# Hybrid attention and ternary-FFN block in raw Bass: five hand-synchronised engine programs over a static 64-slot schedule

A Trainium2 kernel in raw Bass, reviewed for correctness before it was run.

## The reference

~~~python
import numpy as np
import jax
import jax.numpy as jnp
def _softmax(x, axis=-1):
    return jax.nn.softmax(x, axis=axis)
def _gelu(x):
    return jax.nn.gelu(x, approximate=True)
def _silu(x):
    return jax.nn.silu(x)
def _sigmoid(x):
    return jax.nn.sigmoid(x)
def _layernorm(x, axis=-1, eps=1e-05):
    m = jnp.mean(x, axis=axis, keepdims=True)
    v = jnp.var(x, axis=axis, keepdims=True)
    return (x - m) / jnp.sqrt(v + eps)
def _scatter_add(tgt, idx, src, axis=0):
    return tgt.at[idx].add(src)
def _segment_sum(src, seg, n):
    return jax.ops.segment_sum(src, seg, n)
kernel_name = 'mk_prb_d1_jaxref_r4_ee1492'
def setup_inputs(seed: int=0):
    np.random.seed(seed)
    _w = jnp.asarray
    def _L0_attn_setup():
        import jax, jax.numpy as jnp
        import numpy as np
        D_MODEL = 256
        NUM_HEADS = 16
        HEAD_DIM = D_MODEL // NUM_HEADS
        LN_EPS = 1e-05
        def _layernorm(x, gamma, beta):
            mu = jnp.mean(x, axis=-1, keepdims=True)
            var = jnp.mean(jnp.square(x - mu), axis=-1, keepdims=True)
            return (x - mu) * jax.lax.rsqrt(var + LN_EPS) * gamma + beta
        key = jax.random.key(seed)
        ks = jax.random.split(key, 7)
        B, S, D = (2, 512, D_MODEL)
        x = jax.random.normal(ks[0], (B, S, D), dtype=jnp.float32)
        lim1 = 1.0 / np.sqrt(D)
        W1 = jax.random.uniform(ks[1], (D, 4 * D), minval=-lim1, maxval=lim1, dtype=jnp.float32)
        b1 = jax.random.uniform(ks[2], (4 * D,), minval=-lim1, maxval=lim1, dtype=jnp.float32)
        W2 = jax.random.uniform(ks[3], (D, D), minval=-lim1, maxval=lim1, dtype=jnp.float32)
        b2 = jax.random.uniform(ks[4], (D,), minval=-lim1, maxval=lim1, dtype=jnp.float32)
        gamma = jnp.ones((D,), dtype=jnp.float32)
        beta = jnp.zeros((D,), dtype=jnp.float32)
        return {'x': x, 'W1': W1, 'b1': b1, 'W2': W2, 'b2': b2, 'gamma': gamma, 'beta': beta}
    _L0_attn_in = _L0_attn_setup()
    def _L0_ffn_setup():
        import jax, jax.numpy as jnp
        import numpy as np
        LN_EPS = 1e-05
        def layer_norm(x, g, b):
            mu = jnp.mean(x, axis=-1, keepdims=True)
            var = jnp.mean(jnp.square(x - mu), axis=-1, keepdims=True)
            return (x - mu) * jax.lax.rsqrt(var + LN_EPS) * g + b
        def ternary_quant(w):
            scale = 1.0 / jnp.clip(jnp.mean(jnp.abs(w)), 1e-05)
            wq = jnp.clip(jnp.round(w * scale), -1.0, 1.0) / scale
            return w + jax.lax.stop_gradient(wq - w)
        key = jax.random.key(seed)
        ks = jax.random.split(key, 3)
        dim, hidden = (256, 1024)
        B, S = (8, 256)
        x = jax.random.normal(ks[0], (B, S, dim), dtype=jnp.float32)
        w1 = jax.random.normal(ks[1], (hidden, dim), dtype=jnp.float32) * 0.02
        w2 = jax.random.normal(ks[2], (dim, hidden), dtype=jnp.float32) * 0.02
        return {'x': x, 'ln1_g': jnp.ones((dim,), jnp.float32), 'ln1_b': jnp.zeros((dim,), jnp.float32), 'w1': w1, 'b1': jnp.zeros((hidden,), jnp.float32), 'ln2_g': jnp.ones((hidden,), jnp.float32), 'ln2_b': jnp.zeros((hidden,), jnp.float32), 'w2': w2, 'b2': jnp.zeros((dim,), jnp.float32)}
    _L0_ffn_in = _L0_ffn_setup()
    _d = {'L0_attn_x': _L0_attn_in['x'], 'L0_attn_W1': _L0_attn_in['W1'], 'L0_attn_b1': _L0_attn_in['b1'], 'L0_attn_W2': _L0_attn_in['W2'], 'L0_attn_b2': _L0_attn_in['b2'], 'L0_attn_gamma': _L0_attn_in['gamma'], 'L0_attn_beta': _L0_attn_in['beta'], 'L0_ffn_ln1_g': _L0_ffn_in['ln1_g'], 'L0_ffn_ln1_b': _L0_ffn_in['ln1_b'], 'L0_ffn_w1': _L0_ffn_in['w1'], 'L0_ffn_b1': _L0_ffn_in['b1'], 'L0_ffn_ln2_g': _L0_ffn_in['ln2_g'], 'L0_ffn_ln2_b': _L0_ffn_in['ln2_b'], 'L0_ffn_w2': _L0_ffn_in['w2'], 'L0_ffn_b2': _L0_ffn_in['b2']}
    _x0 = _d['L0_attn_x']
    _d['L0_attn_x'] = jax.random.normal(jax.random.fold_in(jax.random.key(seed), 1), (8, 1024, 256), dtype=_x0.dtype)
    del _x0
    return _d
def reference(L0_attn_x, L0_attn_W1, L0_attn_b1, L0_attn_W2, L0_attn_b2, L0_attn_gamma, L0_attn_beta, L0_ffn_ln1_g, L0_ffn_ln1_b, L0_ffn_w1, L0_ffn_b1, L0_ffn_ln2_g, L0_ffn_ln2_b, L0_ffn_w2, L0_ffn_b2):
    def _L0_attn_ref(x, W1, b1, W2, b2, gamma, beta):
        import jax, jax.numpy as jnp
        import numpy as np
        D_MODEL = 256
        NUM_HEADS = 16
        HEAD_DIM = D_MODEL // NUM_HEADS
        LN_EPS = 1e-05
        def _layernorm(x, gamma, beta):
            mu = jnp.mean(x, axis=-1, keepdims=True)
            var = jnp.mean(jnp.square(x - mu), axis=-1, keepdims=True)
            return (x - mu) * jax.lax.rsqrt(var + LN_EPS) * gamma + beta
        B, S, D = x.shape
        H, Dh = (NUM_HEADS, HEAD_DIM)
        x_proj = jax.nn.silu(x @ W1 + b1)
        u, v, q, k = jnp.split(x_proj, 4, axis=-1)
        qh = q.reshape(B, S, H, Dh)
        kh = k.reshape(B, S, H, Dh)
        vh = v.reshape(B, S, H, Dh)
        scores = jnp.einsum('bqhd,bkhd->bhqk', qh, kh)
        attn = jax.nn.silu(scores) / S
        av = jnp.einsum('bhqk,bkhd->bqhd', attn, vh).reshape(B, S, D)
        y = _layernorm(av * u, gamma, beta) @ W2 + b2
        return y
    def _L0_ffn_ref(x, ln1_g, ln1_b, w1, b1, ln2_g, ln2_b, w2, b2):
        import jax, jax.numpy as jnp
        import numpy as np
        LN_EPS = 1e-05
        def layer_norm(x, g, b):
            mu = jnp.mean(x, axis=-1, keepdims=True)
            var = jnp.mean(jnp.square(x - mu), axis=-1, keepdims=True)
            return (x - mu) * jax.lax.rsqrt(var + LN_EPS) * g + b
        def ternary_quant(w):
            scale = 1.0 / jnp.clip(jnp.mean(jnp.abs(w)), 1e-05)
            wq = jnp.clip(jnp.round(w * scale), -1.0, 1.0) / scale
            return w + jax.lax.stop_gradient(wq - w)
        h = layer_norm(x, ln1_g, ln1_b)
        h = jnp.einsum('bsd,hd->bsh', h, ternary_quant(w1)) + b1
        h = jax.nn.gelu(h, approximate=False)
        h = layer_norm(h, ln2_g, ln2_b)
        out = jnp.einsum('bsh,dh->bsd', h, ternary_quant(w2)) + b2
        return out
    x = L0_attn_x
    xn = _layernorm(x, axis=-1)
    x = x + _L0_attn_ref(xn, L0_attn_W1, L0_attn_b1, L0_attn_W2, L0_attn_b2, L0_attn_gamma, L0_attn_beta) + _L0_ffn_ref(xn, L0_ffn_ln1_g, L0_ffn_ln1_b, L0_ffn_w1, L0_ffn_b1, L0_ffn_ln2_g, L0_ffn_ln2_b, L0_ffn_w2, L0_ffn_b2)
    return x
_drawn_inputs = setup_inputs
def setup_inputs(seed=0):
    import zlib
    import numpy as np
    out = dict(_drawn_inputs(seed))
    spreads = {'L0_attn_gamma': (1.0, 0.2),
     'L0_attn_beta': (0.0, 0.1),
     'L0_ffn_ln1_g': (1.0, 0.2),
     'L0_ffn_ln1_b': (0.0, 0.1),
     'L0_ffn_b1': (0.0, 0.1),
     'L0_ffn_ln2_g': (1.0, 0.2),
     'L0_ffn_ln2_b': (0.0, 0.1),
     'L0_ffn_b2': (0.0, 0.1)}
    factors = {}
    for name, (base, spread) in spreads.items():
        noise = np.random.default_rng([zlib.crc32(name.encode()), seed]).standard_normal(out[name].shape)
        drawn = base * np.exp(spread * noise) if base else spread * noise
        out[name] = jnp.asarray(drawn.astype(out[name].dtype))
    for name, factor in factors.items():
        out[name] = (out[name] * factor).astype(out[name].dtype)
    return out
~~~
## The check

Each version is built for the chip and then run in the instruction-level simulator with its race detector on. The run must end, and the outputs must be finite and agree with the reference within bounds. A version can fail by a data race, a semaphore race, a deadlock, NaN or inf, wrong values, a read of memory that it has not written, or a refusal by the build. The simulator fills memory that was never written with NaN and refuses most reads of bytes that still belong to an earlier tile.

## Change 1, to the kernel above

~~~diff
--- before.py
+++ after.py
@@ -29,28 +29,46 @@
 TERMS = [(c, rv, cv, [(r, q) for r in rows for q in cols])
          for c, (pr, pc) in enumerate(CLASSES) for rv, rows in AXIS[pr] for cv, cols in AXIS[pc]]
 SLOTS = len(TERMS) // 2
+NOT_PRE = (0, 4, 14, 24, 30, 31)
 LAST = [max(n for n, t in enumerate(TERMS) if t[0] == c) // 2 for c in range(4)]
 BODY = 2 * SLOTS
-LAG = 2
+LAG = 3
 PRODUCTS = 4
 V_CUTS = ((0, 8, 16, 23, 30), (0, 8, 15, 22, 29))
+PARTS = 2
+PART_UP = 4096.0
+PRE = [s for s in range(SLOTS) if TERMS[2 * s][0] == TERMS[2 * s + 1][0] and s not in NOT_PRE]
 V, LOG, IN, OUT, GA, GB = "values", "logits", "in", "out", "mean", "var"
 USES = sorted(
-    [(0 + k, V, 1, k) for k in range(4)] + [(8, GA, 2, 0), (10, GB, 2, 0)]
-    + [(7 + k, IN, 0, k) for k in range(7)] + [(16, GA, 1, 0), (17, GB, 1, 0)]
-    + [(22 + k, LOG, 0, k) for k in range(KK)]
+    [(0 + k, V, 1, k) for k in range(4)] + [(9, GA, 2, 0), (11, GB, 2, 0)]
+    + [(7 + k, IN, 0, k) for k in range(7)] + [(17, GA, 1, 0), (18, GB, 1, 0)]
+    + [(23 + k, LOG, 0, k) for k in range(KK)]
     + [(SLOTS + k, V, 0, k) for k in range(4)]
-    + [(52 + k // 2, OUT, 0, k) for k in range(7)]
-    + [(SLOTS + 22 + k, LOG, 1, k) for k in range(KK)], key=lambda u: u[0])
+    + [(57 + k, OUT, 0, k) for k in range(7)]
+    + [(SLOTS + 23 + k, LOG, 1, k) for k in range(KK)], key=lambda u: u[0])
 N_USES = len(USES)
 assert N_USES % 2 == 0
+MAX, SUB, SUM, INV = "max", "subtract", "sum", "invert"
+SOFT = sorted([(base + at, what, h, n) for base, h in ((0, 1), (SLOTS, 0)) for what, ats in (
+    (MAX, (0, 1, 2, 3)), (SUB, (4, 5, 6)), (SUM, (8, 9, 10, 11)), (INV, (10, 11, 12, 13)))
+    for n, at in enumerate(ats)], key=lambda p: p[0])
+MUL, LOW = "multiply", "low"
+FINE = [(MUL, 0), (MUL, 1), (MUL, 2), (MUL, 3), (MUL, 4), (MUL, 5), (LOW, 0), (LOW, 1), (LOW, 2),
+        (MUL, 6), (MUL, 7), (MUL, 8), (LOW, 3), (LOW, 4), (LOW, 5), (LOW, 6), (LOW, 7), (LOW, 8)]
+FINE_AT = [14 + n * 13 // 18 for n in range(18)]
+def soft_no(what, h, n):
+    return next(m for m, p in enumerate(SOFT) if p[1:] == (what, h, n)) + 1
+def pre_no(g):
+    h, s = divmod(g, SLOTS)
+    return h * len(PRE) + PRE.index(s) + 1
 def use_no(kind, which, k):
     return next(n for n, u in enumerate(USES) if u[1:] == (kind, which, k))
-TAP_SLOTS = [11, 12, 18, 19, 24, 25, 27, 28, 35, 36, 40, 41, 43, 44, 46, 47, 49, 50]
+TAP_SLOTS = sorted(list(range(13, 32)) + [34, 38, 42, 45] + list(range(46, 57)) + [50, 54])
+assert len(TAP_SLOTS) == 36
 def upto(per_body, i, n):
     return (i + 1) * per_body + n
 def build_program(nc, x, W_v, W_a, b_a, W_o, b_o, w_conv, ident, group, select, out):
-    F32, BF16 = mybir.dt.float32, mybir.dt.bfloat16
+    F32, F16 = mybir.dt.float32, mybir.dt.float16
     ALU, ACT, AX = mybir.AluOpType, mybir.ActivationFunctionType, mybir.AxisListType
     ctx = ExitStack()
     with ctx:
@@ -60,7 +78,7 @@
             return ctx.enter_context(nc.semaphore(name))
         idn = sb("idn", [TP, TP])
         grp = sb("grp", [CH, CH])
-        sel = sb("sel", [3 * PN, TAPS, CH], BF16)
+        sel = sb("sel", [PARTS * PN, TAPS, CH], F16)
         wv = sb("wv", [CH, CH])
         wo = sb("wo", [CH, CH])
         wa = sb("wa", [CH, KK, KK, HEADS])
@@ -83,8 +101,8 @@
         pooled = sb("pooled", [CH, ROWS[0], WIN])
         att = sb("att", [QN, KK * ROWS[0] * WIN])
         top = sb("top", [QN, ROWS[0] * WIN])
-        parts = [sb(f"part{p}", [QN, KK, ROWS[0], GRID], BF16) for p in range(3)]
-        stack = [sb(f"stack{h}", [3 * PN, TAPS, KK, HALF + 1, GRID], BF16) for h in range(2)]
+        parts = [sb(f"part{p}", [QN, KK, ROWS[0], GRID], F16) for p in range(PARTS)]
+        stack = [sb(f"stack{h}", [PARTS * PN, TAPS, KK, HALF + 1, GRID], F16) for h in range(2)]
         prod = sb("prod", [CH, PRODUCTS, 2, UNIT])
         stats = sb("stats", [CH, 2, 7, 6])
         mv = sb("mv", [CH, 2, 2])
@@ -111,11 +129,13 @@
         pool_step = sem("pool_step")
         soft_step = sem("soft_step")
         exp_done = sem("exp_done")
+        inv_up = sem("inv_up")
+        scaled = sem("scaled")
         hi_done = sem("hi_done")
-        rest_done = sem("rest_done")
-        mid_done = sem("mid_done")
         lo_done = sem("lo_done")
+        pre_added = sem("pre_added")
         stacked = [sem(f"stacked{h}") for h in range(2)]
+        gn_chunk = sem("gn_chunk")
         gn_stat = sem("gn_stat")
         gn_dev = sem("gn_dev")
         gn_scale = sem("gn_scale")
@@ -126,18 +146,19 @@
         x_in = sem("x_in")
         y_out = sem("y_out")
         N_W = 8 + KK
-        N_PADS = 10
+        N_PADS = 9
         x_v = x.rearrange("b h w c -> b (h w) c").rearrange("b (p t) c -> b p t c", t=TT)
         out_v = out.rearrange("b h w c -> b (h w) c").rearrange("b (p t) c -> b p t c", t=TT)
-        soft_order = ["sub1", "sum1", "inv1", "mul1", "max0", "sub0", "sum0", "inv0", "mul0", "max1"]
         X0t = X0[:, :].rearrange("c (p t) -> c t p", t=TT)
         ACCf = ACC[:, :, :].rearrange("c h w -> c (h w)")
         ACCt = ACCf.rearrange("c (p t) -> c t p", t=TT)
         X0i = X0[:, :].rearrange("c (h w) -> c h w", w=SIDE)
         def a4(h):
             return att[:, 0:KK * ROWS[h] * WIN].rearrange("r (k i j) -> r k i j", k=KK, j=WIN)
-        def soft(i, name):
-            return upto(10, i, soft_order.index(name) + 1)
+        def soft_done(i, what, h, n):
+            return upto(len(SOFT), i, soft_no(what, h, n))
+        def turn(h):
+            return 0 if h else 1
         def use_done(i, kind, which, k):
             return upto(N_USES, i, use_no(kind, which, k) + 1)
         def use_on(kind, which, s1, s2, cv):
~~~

· · ·

Throughout the material above, report each line holding the word "TERMS".

Response area:
 TERMS = [(c, rv, cv, [(r, q) for r in rows for q in cols])
 SLOTS = len(TERMS) // 2
 LAST = [max(n for n, t in enumerate(TERMS) if t[0] == c) // 2 for c in range(4)]
+PRE = [s for s in range(SLOTS) if TERMS[2 * s][0] == TERMS[2 * s + 1][0] and s not in NOT_PRE]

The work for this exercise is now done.